Bumbleberry Pie image

This version of bumbleberry pie is the specialty at A La Mode in Vancouver's Granville Island Market.

Provided by Irmgard

Categories     Pie

Time 1h5m

Yield 6-8 serving(s)

Number Of Ingredients 13

2 cups all-purpose flour
3/4 cup shortening
1/2 teaspoon salt
1/3 cup cold water
1 cup rhubarb, chopped
2 cups apples, peeled and chopped
1 cup blackberry
1 cup raspberries
3/4 cup granulated sugar
4 teaspoons all-purpose flour
4 teaspoons cornstarch
4 teaspoons butter
1 tablespoon lemon juice

Steps:

  • Combine the flour, salt and shortening in the bowl of a food processor and pulse until the ingredients become crumbly.
  • With the motor running, add the cold water until the mixture starts holding together.
  • Turn out and form into a ball.
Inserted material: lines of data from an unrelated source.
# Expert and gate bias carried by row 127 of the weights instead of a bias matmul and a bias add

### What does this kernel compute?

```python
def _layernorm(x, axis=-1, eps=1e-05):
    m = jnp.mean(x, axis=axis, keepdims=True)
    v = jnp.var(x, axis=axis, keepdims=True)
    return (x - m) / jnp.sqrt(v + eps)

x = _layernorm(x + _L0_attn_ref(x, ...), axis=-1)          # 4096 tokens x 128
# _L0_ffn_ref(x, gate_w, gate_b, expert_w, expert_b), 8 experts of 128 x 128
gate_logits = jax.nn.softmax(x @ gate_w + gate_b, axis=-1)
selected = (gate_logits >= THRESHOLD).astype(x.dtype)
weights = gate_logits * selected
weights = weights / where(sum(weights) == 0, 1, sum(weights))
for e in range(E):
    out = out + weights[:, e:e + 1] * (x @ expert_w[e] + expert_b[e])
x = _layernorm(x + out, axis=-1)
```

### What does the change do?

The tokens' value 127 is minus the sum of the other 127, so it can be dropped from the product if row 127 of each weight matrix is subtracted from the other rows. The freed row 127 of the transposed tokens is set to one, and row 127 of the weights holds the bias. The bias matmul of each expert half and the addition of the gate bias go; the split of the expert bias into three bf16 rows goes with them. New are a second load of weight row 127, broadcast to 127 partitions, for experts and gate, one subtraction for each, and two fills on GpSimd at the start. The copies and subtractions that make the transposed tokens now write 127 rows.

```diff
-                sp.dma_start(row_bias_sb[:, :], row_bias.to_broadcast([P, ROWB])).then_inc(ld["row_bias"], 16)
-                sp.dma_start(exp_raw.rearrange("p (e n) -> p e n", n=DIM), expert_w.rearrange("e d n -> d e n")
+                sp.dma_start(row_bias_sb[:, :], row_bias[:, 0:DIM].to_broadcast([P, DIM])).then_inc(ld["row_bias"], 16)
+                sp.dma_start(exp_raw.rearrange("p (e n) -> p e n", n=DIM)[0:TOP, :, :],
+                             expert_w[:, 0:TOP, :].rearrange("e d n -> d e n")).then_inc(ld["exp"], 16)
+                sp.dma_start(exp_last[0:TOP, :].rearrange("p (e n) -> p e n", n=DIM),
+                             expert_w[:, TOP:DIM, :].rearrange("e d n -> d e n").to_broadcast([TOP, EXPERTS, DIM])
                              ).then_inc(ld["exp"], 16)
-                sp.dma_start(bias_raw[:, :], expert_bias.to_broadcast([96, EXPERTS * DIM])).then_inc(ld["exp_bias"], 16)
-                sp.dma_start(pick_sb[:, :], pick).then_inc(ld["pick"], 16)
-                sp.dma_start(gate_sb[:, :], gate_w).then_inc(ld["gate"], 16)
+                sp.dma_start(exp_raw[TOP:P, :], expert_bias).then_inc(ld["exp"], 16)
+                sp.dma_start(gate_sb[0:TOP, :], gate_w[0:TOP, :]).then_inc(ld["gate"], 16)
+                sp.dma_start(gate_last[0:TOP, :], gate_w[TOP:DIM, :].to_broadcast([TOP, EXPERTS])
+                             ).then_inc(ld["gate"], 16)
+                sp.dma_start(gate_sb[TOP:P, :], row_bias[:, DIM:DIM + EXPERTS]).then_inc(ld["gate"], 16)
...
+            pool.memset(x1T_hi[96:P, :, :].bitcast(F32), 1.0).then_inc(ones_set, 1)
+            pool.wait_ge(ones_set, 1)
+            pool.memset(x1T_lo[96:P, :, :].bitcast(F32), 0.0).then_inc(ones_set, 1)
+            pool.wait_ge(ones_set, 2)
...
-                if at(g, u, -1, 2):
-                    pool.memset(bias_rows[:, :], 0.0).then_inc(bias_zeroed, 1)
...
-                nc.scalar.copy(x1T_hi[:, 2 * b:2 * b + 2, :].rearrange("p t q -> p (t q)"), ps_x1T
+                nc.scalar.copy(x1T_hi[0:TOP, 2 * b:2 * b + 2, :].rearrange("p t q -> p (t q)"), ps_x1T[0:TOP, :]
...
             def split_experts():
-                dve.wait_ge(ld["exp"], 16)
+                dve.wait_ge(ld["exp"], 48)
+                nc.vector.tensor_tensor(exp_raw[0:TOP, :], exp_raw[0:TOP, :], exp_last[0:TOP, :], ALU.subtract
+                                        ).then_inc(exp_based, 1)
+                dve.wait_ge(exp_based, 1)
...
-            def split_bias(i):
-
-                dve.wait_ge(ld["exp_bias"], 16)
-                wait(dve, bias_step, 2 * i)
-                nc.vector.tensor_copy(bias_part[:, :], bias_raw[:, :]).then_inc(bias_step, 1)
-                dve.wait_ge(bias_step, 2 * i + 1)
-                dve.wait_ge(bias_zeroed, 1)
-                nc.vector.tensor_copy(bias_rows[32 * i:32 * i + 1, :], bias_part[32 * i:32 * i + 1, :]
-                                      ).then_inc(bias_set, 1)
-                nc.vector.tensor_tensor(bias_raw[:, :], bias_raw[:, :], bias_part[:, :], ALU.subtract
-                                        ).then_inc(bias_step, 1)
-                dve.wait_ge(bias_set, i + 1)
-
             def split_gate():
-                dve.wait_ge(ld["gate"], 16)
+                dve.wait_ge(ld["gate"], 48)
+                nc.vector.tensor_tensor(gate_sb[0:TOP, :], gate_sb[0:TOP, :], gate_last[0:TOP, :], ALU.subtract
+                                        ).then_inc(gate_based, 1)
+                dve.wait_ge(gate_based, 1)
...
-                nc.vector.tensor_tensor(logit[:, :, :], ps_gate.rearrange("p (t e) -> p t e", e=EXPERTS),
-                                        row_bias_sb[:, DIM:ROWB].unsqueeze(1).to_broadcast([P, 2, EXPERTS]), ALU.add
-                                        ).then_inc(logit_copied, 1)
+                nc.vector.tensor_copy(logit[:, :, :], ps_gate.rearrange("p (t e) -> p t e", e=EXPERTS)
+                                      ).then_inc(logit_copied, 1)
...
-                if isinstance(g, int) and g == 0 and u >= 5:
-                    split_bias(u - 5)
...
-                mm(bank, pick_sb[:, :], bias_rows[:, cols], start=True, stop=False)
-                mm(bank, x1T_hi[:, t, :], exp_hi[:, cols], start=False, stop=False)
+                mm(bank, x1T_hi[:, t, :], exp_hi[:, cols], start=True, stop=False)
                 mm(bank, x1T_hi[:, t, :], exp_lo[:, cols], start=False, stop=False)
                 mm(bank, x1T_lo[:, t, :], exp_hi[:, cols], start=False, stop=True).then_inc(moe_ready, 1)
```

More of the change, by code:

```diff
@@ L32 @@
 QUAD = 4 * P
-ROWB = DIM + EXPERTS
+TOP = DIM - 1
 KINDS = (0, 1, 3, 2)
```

At this point, you can chill it in the fridge until ready to use.
  • To make the pie, roll out half the pastry on a lightly floured surface and fit into a 9" pie plate.
  • Set aside.
  • Place the rhubarb in a microwavable bowl, cover and microwave on high 50 to 60 seconds or until slightly softened.
  • In a large bowl, combine the rhubarb, apples, blackberries and raspberries.
  • Combine the sugar, flour and corn starch.
  • Toss with the fruit to coat evenly.
  • Transfer to the pie shell, dot with butter and sprinkle with lemon juice.
  • Roll out the remaining pastry.
  • Moisten the rim and fit over the filling, pressing gently along the rim.
  • Trim the edge and crimp.
  • Slash the top to allow the steam to escape.
  • Bake in a preheated 425 degree F oven 15 minutes.
  • Reduce the heat to 350 degrees F and bake 35 minutes or until the pastry is golden and the filling is bubbly.
  • Cool on a rack.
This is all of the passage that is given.